Here is a fun tool by Academo to help process what we just learned (make sure to check the ‘Sound On’ box once you get there): An interactive Wave Interference and Beat Frequency Tool by Academo

Back to the point

So, visualizers are just aminations and effects that use volume and the frequency spectrum to alter predetermined elements of their current visual state. To explain one of these systems by scenario, say we make an embarrassingly simple audio visualizer that starts as a 1 by 1 by 1 meter green cube on the user’s screen. Then, the system listens to the audio in 1 millisecond chunks, performs spectrum analysis on that chunk, and looks for our desired information. So, if we see a spike in the 20-40Hz range, then we know there was a bass thump in the audio and we could make the cube jiggle a little bit. Additionally, as the volume of the audio increases, the hue of the cube could change slightly with each increase of a couple decibels. That’s it, that jiggly cube is a simplified version of the system we saw in the introduction video. Even though most audio visualizers are cooler looking than a 1 meter cube of jello, they both boil down to using the same essential tools.

Let’s get physical

So, for a side project, I wanted to make the visualization handled by hardware. Using the lessons we just discussed, I developed software using a tool called Processing to perform real-time spectrum analysis on whatever audio my laptop’s microphone was hearing. In the white window open on my laptop in the video below, we can see this real-time frequency analysis:

The black spiking you saw in the white window represents the same concept that we saw represented by this picture:

Yet, instead of representing one 20 millisecond sample like the photo above, the window in the video is showing a new graph every 1 millisecond. So, because the song in the video is longer than 1 millisecond, the graph must change constantly to represent the frequencies it just found in the last 1 millisecond sample.

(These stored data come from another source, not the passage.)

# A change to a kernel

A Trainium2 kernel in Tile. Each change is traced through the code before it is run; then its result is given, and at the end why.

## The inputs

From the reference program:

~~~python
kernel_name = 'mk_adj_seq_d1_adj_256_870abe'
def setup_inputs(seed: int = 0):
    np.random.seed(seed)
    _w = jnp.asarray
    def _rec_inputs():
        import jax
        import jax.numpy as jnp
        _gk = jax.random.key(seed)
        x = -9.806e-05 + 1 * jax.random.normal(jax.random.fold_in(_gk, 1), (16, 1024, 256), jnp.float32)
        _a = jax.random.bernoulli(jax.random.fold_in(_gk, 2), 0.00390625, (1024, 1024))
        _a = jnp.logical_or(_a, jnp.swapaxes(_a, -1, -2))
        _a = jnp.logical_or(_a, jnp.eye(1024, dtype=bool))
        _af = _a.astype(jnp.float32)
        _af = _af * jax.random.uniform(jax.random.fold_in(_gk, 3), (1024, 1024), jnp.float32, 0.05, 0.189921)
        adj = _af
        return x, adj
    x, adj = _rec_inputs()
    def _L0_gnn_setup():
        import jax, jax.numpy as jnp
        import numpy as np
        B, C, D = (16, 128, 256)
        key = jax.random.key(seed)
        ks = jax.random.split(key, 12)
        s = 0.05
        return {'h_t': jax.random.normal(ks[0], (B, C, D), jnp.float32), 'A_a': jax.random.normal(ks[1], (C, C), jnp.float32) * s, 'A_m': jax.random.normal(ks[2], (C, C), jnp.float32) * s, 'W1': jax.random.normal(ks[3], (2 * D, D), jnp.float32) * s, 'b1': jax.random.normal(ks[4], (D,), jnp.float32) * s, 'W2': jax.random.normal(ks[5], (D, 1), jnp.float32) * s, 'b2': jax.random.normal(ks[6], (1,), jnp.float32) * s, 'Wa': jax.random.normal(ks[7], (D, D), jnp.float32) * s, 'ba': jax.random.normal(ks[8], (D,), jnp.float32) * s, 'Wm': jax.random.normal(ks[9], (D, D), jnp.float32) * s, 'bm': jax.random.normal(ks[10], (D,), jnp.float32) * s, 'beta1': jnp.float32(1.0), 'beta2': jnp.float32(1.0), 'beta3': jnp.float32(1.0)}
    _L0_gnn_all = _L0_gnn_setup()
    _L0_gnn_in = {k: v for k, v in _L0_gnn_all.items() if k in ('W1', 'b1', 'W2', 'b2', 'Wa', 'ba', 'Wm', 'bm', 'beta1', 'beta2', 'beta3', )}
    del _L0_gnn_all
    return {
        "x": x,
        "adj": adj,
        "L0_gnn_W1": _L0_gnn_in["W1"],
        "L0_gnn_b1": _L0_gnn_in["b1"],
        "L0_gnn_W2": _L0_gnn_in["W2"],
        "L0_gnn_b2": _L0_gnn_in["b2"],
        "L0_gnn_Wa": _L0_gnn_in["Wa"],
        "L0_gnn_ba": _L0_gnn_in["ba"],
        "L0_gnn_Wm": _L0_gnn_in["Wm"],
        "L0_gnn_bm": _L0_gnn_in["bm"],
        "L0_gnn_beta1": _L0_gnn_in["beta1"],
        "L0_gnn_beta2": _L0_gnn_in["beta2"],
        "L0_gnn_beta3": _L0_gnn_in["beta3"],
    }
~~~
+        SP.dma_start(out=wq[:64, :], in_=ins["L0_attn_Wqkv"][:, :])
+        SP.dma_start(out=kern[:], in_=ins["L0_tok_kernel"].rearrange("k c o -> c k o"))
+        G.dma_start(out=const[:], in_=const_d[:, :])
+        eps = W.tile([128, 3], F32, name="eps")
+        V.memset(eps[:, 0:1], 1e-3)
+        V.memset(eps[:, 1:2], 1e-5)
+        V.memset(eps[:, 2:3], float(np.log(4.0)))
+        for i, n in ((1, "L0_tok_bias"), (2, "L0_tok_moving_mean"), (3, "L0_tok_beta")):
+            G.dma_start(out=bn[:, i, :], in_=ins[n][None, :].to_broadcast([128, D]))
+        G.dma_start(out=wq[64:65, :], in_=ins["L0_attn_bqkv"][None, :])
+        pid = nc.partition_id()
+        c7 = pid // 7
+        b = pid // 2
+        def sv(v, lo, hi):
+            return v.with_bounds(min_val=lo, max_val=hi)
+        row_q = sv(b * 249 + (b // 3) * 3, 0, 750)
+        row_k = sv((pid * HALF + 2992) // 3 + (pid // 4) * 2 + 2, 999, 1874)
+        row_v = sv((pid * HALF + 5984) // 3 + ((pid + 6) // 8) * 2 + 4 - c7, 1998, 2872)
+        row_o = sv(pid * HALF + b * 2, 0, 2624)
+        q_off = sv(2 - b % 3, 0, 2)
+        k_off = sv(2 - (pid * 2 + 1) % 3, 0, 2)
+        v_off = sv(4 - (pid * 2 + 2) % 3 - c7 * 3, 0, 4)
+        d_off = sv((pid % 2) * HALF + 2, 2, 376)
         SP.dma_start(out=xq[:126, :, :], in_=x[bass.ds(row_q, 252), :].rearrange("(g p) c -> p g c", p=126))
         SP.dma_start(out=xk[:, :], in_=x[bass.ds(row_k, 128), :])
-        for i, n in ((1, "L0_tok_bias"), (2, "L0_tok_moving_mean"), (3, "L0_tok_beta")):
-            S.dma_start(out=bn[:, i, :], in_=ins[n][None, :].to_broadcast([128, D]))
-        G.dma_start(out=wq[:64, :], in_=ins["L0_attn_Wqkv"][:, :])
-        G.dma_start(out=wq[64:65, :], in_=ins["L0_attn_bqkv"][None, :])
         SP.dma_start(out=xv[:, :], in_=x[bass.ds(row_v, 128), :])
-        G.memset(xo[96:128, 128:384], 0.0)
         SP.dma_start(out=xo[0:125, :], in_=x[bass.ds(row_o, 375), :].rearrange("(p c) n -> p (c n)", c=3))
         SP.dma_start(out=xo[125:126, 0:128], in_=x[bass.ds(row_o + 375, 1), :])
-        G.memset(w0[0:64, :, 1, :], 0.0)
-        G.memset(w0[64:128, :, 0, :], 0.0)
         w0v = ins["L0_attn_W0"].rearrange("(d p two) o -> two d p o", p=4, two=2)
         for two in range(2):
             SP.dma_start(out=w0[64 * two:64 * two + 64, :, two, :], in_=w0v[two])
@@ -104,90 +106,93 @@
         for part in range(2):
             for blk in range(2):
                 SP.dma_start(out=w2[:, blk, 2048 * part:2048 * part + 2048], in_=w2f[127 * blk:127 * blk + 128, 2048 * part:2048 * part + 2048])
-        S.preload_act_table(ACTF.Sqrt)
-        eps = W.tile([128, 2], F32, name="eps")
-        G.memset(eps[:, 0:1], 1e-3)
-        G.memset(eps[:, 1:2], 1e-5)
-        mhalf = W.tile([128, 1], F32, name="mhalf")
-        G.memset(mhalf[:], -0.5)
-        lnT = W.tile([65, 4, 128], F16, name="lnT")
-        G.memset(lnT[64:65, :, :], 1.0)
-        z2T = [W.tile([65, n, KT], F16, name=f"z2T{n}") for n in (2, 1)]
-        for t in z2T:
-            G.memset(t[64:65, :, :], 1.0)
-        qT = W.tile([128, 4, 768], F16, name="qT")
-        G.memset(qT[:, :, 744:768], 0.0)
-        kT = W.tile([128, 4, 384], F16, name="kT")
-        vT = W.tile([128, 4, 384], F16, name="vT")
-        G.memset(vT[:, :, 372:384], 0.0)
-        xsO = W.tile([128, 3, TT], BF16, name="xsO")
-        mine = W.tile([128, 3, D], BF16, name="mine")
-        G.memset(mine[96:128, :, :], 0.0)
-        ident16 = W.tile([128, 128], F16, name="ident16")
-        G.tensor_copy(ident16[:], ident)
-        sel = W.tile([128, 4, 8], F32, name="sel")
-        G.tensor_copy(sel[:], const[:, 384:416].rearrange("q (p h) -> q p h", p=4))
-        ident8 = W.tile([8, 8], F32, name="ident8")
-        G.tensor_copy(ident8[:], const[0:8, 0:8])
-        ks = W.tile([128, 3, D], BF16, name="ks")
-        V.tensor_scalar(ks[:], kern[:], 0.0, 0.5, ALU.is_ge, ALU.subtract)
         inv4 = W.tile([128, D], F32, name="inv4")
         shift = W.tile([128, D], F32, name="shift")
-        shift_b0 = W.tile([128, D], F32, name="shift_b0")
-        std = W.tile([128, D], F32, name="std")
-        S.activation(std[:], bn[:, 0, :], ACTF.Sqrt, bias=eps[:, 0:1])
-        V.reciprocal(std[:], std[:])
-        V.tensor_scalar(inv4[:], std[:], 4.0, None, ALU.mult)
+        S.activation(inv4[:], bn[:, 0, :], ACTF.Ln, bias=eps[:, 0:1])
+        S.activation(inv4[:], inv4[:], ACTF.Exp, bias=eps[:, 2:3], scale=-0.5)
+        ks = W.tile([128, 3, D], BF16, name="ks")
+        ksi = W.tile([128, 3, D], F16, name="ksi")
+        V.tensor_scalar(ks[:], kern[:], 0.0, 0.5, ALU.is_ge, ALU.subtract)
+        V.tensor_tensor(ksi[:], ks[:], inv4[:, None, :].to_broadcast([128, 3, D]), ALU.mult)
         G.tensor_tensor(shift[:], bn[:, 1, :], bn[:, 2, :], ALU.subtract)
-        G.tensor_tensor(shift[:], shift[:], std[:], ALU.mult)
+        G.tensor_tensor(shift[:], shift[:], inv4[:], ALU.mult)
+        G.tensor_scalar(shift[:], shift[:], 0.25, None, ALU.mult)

The frequency information shown on the graph was cut into 4 bands (0-5000,5001-10000,10001-15000,15001-20000Hz) and the average peak value was calculated for each band. Those 4 values were communicated to an Arduino every time a new graph was made. That Arduino then ran columns of LED to symbolize the average peak value of each band. Finally, the result looks a little something like this:

I’m sorry for the awful video quality, but that video is from September 2015 when I built that hardware. The hardware has since been repurposed, so I sadly could not reshoot a video for this post. Regardless, pretty neat, huh?

Language: Engineer


Objectives

Visualize the magnitude of adjustable frequency bands present in an audio signal excitation.

Visualization must be in real-time.

Visualization of the magnitude is to be done by LEDs in a 2d matrix.

How it was done

I used Processing‘s native Fast Fourier Transform algorithm to decompose my laptop’s microphone audio into its FFT representation at a sample rate of about 1 kHz. Then, chopped the audible range of the FFT into 4 bands and calculated the average magnitude within each band. In order to avoid handshaking, I used Arduino’s Firmata library to communicate the information from Processing and used the Arduino to drive the pins controlling two PWM ICs that ran the LEDs.